Genome annotation with prokka

Now that we have some extra information about our bins, we can continue to analyse the high-quality bins. The final CheckM results will give you a good overview of the bins with low contamination and high completeness and show the bin's lowest taxonomic rank. Pick a bin that you think is interesting to study further. Alternatively, you may also make a loop to annotate multiple bins.

With this selected bin(s), we are going to do genome annotation. Whole-genome annotation is the process of identifying features of interest in a set of genomic DNA sequences and labelling them with useful information. Prokka is a software tool to annotate bacterial, archaeal and viral genomes quickly and produce standards-compliant output files.

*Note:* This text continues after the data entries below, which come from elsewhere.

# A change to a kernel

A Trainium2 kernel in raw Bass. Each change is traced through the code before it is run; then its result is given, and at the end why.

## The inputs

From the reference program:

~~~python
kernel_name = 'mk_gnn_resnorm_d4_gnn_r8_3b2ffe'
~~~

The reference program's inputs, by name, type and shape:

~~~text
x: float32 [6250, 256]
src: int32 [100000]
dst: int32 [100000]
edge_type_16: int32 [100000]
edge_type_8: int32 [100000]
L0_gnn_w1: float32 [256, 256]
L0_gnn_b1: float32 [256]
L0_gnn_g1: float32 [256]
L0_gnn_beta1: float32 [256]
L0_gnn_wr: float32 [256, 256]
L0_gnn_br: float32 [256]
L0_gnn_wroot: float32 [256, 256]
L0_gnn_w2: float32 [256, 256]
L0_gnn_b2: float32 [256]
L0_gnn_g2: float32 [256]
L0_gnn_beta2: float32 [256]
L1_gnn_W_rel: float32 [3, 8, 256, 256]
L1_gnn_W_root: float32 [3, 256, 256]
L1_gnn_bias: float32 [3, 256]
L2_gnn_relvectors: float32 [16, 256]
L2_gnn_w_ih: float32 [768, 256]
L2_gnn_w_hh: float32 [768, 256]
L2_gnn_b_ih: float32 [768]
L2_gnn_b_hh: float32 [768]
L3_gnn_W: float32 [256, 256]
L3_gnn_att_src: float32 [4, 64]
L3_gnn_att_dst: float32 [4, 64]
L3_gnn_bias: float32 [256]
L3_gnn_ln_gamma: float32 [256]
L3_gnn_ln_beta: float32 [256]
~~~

[DO:] make a directory for the prokka output:

In [ ]:
mkdir

[DO:] read the prokka help page Remember to look for the usage line.

In [ ]:
prokka -h

Use the options --centre X --compliant to stop prokkas complaints about ugly contig names.

[DO:] run prokka: This may take a while.

In [ ]:
prokka

Investigating prokka output

The prokka output is very elaborate and can be used to many ends. We will quickly visualise the output for the purpose of this practical. To investigate the prokka output, you can use two webservers that both can place the annotations from prokka in metabolic KEGG pathways. First, we'll inspect the contents of a GFF file.

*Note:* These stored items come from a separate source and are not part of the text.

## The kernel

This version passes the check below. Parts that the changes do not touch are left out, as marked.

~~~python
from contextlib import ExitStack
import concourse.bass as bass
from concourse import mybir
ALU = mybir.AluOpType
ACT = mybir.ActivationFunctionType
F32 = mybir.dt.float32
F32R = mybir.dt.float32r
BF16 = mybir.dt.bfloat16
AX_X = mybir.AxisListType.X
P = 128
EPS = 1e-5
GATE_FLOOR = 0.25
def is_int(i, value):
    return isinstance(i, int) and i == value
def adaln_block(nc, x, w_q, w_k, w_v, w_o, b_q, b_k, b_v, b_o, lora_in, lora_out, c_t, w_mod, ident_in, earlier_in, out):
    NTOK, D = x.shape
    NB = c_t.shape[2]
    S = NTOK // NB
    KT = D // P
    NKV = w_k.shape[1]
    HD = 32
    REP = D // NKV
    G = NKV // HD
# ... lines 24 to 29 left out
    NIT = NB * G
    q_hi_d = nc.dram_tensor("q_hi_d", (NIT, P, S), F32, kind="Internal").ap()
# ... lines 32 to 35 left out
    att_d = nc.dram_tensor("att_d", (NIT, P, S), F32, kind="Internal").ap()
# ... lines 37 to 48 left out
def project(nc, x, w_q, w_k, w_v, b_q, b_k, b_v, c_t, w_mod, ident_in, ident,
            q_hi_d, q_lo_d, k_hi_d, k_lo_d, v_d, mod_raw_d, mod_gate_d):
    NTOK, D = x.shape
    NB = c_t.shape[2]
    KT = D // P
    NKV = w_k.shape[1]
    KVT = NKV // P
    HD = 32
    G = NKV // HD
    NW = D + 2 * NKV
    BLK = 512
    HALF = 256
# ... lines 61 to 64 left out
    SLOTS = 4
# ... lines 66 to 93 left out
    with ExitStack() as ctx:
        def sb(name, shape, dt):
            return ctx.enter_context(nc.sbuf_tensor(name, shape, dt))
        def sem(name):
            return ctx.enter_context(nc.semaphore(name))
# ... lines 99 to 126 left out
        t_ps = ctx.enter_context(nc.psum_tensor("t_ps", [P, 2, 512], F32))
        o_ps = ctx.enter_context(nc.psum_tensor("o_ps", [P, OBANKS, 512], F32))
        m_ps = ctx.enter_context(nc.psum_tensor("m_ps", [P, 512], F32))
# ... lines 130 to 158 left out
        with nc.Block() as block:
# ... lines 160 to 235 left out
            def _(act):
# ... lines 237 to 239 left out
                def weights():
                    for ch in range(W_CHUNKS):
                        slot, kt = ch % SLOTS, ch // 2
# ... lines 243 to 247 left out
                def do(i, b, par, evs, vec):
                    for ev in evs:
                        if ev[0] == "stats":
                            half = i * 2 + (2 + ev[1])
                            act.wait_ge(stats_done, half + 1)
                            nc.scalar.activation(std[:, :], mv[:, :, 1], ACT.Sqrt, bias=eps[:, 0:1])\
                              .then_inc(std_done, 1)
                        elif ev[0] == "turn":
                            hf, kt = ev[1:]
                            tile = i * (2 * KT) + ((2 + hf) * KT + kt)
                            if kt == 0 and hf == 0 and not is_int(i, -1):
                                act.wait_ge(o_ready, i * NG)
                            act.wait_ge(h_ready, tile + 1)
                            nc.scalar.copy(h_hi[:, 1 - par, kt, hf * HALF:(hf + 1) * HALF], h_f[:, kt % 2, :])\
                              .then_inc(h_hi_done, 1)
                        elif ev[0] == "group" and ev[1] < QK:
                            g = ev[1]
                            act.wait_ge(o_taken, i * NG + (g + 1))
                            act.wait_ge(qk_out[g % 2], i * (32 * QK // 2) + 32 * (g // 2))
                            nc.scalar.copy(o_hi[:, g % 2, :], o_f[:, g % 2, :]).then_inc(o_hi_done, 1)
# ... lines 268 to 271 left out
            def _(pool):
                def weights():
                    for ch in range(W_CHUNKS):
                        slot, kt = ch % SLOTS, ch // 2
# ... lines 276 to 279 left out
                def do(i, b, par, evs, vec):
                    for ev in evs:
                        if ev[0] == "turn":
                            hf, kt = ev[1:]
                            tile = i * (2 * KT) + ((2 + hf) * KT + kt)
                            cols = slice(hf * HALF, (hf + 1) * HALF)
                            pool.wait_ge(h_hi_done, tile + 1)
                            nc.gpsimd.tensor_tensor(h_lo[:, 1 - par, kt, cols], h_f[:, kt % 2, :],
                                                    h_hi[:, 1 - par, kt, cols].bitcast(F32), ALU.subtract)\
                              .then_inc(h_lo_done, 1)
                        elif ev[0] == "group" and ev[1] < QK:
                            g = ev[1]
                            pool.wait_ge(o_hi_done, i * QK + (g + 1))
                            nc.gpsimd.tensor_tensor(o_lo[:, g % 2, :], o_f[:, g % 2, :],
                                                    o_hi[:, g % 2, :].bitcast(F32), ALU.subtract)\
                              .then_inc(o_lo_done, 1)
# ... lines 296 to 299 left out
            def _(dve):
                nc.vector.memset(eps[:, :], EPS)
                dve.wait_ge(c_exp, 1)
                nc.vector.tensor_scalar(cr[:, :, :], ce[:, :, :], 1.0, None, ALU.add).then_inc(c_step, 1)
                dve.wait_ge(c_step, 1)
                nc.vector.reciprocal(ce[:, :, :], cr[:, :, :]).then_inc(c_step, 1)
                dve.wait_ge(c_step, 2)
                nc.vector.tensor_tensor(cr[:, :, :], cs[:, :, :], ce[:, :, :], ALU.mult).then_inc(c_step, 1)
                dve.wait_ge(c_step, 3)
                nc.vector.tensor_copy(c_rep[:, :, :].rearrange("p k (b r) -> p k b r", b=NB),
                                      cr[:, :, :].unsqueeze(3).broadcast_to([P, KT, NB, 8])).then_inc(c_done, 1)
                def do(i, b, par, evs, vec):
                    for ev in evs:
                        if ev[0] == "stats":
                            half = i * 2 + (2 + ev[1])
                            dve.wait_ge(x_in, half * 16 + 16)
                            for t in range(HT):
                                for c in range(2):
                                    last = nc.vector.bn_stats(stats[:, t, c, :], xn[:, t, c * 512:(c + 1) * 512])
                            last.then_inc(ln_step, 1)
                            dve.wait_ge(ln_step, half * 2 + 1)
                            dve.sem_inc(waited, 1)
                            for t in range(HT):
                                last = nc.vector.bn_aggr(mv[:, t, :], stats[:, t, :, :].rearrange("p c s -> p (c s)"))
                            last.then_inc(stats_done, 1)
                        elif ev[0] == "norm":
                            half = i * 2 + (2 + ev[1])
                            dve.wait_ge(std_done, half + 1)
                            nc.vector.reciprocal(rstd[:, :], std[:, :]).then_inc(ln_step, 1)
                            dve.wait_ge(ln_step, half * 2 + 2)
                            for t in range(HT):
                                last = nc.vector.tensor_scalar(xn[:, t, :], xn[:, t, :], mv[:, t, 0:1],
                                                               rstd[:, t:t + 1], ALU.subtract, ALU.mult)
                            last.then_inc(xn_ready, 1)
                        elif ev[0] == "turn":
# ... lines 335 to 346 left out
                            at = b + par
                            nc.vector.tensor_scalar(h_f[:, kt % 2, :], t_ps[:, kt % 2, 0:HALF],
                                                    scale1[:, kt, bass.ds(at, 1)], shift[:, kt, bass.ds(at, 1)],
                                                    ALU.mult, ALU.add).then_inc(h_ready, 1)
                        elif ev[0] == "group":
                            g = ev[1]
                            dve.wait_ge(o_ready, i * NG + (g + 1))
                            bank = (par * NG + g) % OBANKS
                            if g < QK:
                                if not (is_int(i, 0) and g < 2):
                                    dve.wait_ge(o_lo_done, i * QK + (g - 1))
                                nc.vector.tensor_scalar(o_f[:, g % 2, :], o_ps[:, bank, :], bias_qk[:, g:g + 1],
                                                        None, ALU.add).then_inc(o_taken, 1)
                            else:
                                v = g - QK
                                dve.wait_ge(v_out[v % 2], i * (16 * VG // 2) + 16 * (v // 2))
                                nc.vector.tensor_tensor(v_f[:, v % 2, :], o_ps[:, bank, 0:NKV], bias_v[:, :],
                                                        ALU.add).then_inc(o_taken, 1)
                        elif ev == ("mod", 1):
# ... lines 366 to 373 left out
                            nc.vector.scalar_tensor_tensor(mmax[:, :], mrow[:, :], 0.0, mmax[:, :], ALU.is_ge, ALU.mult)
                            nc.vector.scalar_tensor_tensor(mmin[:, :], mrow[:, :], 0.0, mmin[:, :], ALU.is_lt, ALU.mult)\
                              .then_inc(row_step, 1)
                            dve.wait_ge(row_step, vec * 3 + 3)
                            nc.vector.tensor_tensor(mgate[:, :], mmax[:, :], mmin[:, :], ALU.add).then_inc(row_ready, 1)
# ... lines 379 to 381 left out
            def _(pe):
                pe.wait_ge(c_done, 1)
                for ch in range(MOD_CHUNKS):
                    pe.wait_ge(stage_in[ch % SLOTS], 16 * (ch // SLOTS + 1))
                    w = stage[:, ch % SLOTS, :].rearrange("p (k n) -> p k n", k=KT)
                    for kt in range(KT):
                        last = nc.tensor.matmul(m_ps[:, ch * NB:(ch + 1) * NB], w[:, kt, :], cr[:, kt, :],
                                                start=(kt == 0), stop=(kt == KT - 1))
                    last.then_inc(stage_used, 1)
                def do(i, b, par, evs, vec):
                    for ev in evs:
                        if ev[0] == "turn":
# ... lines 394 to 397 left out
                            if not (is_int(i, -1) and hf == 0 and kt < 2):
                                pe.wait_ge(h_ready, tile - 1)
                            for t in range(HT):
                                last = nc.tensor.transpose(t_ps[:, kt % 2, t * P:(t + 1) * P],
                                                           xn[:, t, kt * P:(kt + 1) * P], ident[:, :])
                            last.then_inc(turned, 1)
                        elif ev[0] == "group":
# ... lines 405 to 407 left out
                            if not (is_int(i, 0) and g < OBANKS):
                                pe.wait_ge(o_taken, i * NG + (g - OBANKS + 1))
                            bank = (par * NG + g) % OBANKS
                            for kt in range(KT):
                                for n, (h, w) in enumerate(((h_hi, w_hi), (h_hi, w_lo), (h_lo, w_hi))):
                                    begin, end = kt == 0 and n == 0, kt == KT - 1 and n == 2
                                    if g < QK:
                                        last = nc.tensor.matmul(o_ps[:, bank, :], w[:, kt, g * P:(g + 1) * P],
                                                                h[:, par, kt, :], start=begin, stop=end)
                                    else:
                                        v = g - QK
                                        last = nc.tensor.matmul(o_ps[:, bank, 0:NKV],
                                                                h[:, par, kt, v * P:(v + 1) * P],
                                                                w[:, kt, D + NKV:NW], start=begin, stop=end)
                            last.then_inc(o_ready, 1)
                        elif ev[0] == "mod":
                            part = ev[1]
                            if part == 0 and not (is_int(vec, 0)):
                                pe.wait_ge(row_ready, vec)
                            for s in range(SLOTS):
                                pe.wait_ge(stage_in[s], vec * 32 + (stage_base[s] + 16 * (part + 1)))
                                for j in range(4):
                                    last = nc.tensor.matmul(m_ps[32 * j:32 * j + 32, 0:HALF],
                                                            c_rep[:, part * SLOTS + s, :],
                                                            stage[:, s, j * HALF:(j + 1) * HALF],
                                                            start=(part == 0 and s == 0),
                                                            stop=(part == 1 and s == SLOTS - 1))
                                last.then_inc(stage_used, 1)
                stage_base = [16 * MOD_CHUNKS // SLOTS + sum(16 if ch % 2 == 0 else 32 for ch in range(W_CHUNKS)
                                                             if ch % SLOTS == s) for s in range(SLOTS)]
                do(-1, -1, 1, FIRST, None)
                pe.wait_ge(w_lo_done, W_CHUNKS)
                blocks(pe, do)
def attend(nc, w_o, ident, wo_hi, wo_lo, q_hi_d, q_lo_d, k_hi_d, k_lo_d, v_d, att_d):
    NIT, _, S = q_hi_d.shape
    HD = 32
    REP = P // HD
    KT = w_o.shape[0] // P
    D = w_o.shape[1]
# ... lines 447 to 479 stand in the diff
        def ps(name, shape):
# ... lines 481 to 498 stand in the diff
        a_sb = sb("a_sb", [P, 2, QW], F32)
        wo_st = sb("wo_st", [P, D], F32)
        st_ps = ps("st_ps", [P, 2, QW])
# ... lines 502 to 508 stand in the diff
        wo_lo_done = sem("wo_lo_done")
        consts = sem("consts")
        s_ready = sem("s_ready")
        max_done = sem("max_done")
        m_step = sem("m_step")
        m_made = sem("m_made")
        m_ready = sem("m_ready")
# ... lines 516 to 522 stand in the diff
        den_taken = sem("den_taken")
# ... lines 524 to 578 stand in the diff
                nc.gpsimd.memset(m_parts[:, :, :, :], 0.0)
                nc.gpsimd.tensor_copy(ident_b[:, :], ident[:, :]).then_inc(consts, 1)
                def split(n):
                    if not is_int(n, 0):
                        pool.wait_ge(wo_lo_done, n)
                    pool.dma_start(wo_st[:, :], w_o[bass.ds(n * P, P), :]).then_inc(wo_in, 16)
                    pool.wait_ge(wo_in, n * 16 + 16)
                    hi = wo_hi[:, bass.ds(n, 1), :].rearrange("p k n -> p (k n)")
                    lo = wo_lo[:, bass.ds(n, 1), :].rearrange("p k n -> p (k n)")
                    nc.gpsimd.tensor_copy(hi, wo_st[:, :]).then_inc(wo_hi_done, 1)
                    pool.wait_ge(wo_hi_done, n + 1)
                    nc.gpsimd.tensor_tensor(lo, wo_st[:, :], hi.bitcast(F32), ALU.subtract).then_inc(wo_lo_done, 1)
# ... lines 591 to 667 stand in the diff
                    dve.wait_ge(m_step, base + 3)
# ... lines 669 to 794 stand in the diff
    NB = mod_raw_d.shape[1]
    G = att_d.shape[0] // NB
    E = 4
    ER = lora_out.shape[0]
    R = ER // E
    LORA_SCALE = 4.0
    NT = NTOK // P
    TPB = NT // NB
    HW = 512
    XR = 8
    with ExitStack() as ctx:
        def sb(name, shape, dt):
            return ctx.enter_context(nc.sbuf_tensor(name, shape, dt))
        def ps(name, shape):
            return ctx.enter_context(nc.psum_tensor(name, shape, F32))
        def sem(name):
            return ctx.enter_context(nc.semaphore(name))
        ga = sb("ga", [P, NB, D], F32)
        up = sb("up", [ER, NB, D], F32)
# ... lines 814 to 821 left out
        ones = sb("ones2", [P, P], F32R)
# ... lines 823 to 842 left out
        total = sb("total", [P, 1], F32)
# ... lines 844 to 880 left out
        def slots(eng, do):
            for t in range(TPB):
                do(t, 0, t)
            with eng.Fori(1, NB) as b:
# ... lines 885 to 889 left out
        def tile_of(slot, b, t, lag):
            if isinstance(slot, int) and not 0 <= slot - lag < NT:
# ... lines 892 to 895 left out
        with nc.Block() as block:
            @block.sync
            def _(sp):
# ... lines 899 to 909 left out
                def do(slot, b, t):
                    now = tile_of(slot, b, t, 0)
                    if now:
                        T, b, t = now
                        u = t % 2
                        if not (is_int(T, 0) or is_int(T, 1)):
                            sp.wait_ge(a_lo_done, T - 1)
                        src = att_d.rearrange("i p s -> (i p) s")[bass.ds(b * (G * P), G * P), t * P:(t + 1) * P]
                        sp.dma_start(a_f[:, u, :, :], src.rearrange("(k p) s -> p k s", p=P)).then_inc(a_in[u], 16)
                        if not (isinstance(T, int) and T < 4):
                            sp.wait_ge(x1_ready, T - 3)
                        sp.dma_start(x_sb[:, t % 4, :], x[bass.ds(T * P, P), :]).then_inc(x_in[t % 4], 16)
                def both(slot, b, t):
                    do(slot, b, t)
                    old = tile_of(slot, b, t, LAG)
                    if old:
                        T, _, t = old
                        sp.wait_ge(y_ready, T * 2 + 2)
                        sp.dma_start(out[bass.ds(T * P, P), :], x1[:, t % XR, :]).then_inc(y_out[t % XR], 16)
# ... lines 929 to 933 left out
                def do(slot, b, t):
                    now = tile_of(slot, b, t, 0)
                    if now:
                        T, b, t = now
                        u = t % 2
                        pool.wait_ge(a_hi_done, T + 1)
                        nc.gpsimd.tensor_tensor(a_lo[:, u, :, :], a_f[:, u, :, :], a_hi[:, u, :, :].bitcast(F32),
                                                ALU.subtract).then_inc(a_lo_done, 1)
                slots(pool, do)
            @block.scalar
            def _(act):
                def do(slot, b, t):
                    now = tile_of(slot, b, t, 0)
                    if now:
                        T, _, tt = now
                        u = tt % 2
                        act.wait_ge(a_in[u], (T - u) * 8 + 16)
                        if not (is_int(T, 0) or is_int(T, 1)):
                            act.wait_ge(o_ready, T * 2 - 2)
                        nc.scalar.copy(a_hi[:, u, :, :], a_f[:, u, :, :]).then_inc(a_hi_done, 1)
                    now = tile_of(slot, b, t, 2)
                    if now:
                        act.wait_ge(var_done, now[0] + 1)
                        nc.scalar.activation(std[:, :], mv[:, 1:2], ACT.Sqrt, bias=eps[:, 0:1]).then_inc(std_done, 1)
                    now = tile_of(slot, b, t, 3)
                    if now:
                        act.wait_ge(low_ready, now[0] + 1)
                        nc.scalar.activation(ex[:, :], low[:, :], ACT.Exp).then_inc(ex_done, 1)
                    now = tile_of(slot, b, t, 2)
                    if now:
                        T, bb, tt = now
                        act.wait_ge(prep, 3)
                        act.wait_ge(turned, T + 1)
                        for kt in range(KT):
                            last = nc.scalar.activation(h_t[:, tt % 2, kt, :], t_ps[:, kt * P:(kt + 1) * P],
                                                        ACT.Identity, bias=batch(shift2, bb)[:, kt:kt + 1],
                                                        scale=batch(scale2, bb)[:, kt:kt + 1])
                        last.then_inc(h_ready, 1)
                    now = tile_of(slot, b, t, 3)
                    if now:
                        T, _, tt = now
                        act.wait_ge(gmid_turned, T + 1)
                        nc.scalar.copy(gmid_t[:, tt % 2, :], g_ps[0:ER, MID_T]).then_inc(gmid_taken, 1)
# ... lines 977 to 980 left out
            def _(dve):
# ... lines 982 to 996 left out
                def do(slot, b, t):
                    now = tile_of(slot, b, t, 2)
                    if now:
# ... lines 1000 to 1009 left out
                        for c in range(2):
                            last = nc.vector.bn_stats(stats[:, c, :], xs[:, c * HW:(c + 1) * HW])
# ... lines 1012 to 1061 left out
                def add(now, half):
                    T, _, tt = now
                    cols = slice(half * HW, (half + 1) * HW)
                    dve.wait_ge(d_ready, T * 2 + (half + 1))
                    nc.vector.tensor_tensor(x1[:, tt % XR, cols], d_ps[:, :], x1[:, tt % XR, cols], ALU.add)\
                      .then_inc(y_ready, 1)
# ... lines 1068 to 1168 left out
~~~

[DO:] View prokka output: (look for the .gff file)

In [ ]:
grep -v '#' ....yourprokkaoutput.gff | head

Visualisation in IPath3 onpathways.embl.de

For visualisation in pathways.embl.de we need to add the word 'UNIRPOT:' to the list of IDs like so:

Prokka gives UniProt IDs in the gff files first we will collect these IDs and discard all other information. However, we need to make sure that IPath3 understands these are UniprotIDs. The code below helps you to do so.

[DO:] take the uniprot IDs out of the gff file:

In [ ]:
grep -o 'UniProt.*' ....yourprokkaoutput | cut -d';' -f1 | cut -d':' -f2 | sed 's/^/UNIPROT:/g'

[DO:] Go to the the website linked above, and past in your IDs in the search field. You can now browse through the pathways encoded by those genes.

Visualising in KEGG

Visualising in KEGG ( the Kyoto Encyclopedia of Genes and Genomes) allows us to zoom in further into the metabolism. The best way to approach this, is to take all protein sequences produced by prokka (the .faa file) and do a protein blast to the KEGG database with blastKOala. This takes quite some time and requires an account, so I did this for you already. The files are available in the data/blastKOala directory. Note that the bin numbers may not match up between my example and your own run, this is just for illustration of what's possible with the method.

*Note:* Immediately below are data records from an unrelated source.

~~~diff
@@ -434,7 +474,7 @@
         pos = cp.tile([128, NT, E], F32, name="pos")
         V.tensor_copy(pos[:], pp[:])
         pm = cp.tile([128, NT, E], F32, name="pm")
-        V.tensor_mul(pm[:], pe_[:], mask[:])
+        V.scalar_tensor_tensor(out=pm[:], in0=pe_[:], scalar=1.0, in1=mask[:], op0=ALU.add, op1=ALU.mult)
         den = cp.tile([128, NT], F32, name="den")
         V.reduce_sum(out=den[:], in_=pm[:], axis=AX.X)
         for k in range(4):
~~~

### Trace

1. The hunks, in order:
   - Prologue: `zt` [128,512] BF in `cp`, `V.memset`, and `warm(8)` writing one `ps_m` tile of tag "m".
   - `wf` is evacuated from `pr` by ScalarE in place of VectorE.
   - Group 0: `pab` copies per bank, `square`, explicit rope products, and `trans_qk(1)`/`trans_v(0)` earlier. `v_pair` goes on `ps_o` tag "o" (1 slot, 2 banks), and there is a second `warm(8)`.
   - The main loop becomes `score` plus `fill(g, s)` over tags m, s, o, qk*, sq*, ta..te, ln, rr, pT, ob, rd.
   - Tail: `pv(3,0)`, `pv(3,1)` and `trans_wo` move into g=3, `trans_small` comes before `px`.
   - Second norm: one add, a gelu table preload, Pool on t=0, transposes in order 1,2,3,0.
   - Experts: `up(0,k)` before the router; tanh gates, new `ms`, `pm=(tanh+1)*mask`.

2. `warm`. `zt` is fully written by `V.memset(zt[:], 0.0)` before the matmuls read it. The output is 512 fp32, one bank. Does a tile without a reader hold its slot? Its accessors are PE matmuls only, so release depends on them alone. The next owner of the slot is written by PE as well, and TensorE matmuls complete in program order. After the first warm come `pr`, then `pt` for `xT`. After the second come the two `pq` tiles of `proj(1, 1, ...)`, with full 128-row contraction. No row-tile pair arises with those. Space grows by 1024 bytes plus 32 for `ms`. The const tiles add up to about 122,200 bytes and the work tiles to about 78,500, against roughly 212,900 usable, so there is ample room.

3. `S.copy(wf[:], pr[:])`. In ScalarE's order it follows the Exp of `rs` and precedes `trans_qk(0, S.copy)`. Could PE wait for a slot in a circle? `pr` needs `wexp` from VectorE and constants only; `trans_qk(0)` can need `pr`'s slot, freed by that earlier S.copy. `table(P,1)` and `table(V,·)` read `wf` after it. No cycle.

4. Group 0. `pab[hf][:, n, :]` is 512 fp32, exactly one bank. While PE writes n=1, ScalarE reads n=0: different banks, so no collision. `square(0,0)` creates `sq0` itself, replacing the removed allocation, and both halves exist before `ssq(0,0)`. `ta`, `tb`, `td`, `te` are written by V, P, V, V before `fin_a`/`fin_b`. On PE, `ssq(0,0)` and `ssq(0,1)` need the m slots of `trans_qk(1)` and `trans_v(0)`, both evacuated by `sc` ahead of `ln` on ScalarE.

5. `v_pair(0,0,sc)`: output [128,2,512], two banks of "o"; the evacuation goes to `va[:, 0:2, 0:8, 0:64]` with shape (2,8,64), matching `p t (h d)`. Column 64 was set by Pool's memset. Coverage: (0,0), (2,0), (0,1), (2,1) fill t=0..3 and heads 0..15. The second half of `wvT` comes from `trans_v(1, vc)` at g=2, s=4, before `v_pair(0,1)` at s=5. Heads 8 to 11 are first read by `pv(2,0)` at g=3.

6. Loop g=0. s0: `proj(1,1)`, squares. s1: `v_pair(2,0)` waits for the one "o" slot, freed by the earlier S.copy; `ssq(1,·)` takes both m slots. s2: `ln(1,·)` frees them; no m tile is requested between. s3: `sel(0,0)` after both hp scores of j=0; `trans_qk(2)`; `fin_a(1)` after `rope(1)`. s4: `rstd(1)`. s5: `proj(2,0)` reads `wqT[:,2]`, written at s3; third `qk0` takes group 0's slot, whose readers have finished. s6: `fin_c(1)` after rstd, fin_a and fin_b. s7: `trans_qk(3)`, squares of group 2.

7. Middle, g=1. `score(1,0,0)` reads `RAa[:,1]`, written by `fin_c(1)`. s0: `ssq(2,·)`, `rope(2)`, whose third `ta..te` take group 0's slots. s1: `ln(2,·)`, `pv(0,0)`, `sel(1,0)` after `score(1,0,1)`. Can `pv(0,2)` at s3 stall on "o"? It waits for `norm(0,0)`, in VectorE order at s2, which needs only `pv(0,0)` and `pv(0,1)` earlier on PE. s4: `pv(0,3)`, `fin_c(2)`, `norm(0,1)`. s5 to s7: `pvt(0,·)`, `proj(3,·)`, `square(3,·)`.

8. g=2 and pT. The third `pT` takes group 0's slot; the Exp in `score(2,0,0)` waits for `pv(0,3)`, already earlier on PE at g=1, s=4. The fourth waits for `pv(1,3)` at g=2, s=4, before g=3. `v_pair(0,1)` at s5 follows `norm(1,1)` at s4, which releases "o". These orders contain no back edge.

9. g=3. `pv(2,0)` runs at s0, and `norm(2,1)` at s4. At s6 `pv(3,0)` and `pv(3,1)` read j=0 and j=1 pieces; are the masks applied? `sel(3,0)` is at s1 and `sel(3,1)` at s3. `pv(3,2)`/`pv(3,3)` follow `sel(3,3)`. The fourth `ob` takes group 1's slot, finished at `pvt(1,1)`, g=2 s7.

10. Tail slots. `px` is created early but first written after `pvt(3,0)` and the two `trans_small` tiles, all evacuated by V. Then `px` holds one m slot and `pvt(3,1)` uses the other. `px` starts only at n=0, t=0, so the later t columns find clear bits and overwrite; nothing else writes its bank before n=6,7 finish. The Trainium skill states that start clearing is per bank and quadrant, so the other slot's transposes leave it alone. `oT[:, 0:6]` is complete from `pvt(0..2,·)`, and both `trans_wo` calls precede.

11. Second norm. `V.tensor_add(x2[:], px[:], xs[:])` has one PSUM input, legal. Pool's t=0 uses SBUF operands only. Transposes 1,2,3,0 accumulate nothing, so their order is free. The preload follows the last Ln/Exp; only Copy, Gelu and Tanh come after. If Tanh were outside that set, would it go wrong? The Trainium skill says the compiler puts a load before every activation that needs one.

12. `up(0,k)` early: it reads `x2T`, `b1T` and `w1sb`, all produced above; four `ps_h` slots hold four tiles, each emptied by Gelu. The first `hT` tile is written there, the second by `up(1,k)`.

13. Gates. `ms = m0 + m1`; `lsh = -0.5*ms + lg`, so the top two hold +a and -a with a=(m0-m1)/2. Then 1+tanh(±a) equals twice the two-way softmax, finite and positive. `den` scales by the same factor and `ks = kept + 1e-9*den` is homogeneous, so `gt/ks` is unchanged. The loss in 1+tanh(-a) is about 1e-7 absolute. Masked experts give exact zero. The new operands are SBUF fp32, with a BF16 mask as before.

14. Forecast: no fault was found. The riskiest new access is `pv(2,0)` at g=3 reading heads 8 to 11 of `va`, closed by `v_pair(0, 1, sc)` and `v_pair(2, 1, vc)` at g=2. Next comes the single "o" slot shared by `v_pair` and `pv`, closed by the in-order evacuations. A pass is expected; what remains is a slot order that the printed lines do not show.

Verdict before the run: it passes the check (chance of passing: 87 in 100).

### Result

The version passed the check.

[DO:] Upload and visualise these simple tables on KEGG reconstruct pathway

In [ ]:
ls data/blastKOala

You may feel overwhelmed by the number of pathways, modules and genes available to you. For this specific case, we are interested in Nitrogen metabolism. You may have a look at the Dijkhuizen et al. 2018 paper on Azolla endophytes. Find of that paper, this shows the nitrogen metabolism of multiple microbes. Next, some hypotheses are derived and tested in the wet lab. Does your plot of the nitrogen metabolism overlap with the one published? Or did you maybe discover a new endophyte!